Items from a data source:
_ _ _ _

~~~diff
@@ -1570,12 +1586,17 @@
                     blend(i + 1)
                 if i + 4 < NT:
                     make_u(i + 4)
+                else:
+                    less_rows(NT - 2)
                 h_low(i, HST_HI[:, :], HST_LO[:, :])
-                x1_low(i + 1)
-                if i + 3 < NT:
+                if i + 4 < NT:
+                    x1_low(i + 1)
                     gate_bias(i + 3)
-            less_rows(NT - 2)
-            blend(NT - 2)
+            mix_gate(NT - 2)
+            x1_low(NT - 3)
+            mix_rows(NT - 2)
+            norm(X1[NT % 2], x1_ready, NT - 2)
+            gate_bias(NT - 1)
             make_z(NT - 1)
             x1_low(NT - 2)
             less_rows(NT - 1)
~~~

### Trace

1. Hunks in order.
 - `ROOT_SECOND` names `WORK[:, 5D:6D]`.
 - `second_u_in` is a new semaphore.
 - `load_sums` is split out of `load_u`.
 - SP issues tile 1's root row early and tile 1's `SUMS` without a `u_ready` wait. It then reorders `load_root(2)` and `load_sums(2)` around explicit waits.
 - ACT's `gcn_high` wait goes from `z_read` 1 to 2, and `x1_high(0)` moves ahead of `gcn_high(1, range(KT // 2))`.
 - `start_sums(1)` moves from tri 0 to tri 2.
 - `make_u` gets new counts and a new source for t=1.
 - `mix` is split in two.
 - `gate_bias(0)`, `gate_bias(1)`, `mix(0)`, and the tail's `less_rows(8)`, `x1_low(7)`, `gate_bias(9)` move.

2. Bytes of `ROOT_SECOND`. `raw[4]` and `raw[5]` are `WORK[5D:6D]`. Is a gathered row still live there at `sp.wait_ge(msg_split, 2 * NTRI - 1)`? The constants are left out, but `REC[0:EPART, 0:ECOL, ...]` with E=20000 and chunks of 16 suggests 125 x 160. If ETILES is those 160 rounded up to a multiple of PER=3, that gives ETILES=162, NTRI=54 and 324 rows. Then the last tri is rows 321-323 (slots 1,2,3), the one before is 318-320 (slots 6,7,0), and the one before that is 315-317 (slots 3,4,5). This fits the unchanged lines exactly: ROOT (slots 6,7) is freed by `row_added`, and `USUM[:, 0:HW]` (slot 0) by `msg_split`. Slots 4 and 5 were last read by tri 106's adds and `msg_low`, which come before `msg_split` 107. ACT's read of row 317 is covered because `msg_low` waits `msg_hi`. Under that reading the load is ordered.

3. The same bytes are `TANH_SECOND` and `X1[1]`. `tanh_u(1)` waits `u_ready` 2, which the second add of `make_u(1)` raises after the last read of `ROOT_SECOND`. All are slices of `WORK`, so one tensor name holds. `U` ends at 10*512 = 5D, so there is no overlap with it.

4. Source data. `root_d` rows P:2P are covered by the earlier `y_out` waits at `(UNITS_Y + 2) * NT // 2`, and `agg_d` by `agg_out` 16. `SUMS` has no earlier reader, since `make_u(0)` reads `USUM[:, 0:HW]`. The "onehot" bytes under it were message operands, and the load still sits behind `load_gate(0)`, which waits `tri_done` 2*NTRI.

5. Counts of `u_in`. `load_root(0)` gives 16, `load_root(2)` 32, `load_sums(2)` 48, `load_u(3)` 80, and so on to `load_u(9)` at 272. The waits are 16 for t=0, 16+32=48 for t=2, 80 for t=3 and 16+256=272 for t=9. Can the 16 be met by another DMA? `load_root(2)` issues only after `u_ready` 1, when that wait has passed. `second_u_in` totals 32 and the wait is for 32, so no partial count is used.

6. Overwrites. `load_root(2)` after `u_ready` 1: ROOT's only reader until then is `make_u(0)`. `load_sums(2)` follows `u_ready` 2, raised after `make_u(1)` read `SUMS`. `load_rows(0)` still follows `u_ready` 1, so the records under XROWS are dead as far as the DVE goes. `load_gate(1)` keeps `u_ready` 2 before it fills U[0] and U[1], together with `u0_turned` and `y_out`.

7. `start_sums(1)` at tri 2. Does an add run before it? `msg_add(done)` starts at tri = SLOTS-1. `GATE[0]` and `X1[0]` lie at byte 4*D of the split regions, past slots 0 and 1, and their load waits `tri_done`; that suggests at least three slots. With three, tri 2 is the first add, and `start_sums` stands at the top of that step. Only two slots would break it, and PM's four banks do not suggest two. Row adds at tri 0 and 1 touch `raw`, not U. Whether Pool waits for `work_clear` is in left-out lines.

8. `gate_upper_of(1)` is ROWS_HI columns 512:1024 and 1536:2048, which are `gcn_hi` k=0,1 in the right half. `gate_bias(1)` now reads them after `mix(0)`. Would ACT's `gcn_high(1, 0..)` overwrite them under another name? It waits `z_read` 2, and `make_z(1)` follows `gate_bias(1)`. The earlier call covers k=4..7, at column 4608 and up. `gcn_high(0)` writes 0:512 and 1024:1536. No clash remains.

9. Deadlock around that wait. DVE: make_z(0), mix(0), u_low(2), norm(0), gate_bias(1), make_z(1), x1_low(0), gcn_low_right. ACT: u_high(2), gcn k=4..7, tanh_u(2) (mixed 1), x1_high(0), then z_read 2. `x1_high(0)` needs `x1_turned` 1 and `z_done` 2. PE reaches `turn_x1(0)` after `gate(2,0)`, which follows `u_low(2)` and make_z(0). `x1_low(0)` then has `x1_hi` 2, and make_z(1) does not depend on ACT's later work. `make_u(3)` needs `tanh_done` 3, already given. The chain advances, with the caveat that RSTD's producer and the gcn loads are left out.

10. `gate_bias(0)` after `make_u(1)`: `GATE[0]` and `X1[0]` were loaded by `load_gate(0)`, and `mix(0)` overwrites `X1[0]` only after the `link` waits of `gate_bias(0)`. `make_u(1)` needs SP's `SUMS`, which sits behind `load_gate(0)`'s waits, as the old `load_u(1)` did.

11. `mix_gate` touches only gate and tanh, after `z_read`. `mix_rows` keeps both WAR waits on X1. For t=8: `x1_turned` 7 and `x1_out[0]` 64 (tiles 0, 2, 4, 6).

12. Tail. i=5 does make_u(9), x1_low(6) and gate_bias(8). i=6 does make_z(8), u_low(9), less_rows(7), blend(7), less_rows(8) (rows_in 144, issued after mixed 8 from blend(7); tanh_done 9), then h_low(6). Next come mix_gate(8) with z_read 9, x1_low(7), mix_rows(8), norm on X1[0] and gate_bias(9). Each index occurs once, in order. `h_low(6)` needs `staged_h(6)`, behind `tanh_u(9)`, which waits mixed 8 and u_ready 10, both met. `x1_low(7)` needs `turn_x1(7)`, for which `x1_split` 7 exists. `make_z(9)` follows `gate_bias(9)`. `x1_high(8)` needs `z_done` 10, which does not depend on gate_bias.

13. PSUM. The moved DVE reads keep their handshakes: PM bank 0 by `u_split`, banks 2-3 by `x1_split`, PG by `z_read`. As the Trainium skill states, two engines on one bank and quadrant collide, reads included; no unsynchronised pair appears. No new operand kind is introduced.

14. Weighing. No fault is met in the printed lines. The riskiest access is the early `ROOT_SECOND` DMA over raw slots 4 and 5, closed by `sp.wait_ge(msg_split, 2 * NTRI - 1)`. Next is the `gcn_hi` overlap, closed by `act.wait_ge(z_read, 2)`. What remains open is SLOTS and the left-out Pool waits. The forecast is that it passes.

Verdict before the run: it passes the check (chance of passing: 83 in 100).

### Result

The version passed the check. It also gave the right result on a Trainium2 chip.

_ _ _ _

*Task to complete*. An exact copy of the lines above between the line holding "No clash remains." and the line holding "9. Deadlock around", inclusive, is the whole answer.

*Response to this task*.
8. `gate_upper_of(1)` is ROWS_HI columns 512:1024 and 1536:2048, which are `gcn_hi` k=0,1 in the right half. `gate_bias(1)` now reads them after `mix(0)`. Would ACT's `gcn_high(1, 0..)` overwrite them under another name? It waits `z_read` 2, and `make_z(1)` follows `gate_bias(1)`. The earlier call covers k=4..7, at column 4608 and up. `gcn_high(0)` writes 0:512 and 1024:1536. No clash remains.

9. Deadlock around that wait. DVE: make_z(0), mix(0), u_low(2), norm(0), gate_bias(1), make_z(1), x1_low(0), gcn_low_right. ACT: u_high(2), gcn k=4..7, tanh_u(2) (mixed 1), x1_high(0), then z_read 2. `x1_high(0)` needs `x1_turned` 1 and `z_done` 2. PE reaches `turn_x1(0)` after `gate(2,0)`, which follows `u_low(2)` and make_z(0). `x1_low(0)` then has `x1_hi` 2, and make_z(1) does not depend on ACT's later work. `make_u(3)` needs `tanh_done` 3, already given. The chain advances, with the caveat that RSTD's producer and the gcn loads are left out.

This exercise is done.